# Prove/Disprove: Every two non-trivial NP-complete problems are decreasing reducible?

We say that two languages $$L_1,L_2$$ are decreasing reducible if there exists a polynomial time reduction $$f:\Sigma^*\to\Sigma^*$$ and there exists $$n\in\mathbb{N}$$ such that for every $$x\in\Sigma^*$$ satisfying $$|x|\ge n \implies |f(x)|\lt |x|$$.

Assuming $$P\ne NP$$

Prove\Disprove: Every two NP-complete languages $$L_1,L_2$$ are decreasing reducible.

I'd appreciate a hint or direction

• What have you tried? Can you explain the problem in your own words? – Pål GD Jun 9 '19 at 15:57
• @PålGD I know every two NP-complete languages are polynomial reducible.
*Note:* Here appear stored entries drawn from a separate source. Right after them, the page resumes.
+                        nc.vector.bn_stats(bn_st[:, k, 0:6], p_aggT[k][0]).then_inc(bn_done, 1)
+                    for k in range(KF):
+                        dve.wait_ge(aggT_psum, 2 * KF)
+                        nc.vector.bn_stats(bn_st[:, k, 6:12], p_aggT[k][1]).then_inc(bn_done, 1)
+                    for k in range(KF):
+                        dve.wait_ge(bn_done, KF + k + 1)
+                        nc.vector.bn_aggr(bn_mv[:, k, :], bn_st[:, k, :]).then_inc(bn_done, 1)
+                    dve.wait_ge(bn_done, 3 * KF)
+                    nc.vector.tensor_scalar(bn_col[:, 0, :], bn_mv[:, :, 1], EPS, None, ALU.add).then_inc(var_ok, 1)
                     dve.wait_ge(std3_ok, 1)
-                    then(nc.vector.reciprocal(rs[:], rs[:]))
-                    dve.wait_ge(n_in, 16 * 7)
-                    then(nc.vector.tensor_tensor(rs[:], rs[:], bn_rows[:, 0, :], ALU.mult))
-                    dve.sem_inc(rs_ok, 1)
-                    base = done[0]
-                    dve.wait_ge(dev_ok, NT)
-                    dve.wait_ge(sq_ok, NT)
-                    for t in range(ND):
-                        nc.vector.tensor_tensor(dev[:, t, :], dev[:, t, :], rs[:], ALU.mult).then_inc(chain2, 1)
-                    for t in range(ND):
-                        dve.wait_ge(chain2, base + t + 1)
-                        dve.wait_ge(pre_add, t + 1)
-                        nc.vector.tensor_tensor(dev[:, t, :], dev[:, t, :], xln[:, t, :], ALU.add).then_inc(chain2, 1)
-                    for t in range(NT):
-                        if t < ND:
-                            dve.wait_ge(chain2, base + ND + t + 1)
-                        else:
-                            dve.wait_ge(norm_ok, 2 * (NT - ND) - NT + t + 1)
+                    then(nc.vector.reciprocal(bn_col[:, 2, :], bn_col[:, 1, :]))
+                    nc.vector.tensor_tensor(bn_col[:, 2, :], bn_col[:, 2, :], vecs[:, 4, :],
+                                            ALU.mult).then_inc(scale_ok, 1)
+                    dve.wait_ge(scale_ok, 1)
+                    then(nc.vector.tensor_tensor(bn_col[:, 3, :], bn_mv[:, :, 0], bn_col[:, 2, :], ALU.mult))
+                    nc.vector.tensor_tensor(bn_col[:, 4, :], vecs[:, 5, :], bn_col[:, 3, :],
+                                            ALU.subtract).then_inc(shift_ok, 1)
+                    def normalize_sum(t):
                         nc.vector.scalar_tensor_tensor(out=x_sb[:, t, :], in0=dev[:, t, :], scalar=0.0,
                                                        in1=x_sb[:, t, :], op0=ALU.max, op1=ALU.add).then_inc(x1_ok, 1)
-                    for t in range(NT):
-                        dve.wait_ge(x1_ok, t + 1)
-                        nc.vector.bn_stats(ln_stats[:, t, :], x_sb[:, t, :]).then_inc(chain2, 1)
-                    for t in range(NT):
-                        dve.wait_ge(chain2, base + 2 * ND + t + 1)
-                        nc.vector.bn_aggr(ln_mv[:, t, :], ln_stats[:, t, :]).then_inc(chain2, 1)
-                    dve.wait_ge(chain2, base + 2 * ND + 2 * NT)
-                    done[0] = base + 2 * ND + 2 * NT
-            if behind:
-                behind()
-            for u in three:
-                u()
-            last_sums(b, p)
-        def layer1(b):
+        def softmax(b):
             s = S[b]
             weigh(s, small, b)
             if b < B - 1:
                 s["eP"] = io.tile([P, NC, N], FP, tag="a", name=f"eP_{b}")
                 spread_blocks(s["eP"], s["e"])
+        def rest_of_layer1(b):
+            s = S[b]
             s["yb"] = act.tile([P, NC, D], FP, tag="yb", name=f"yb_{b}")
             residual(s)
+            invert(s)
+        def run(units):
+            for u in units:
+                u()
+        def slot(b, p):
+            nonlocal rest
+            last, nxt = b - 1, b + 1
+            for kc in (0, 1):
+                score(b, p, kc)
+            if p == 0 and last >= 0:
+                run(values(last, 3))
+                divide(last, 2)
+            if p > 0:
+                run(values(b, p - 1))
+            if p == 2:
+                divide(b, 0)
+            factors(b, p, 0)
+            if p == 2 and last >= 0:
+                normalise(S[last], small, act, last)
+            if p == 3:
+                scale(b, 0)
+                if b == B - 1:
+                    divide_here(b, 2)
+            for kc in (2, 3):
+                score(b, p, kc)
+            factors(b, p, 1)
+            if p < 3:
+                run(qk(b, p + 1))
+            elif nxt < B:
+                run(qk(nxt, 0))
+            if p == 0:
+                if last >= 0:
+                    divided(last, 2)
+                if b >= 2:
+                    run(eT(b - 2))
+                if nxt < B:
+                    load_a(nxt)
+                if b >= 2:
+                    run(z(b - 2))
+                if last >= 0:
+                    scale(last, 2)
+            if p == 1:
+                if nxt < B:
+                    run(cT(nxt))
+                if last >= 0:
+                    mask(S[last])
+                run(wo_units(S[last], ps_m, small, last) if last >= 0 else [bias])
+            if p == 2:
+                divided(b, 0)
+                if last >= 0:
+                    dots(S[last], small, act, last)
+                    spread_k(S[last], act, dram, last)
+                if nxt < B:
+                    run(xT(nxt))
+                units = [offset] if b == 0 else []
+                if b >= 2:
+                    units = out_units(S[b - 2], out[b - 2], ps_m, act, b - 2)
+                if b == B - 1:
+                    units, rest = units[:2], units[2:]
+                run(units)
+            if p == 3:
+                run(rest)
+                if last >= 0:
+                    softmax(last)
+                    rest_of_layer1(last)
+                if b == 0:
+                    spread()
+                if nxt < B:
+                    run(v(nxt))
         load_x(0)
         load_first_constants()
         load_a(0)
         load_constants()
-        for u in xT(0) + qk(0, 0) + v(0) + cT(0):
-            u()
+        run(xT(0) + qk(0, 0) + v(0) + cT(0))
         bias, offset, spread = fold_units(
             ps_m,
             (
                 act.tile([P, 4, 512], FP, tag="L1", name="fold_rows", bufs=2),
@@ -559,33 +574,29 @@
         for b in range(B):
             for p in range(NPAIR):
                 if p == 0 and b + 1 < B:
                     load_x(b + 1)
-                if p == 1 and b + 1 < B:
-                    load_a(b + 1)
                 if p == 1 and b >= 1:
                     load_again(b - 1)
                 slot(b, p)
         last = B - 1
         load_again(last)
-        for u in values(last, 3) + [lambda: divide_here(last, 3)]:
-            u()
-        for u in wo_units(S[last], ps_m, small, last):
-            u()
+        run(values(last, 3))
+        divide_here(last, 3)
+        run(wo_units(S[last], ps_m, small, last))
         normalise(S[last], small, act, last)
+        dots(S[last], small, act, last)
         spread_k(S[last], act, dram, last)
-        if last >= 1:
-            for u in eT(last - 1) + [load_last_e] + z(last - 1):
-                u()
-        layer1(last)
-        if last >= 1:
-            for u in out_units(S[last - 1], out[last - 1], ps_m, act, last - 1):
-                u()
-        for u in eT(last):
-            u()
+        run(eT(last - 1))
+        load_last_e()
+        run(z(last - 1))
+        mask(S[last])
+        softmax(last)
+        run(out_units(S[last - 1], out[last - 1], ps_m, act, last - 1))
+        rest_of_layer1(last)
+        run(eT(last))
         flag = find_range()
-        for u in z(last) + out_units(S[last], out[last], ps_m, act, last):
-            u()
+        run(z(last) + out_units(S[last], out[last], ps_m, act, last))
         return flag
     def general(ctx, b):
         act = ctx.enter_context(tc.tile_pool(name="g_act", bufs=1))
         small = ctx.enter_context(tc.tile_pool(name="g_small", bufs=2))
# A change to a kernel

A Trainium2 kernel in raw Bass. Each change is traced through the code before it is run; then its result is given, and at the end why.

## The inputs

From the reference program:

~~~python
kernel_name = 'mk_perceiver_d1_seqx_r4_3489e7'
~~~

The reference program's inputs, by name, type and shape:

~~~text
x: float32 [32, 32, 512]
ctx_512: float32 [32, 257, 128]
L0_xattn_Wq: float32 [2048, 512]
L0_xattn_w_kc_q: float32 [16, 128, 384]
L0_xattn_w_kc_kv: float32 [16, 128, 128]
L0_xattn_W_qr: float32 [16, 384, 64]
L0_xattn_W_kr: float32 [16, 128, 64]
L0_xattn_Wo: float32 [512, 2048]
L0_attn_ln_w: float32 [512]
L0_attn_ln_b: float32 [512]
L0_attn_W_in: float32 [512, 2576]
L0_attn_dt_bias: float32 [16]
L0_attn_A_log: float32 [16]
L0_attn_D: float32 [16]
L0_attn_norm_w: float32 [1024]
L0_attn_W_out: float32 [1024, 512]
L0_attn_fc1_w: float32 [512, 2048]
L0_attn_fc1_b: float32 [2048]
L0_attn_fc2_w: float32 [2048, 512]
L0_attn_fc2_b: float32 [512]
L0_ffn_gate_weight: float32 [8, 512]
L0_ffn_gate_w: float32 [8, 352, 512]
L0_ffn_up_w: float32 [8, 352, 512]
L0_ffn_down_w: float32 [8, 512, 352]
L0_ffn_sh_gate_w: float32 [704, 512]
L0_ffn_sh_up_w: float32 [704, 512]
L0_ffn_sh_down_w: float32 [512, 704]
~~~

Choosing some two NP-complete languages, I'd like to show they can not be decreasing reducible, i.e. for large enough $x$ the length of the image of $x$ decreases for every $x$. – Um Shmum Jun 9 '19 at 16:14

Let $$L$$ be any NP-complete language, and consider what happens when $$L_1 = L_2 = L$$. Given an instance $$x$$, by applying $$f$$ a linear number of times we would get that $$x \in L$$ iff $$y \in L$$, where $$|y| < n$$. Since there are only finitely many strings of length smaller than $$n$$, we can hardcode the correct answer for these strings, thus obtaining a polynomial time algorithm for $$L$$.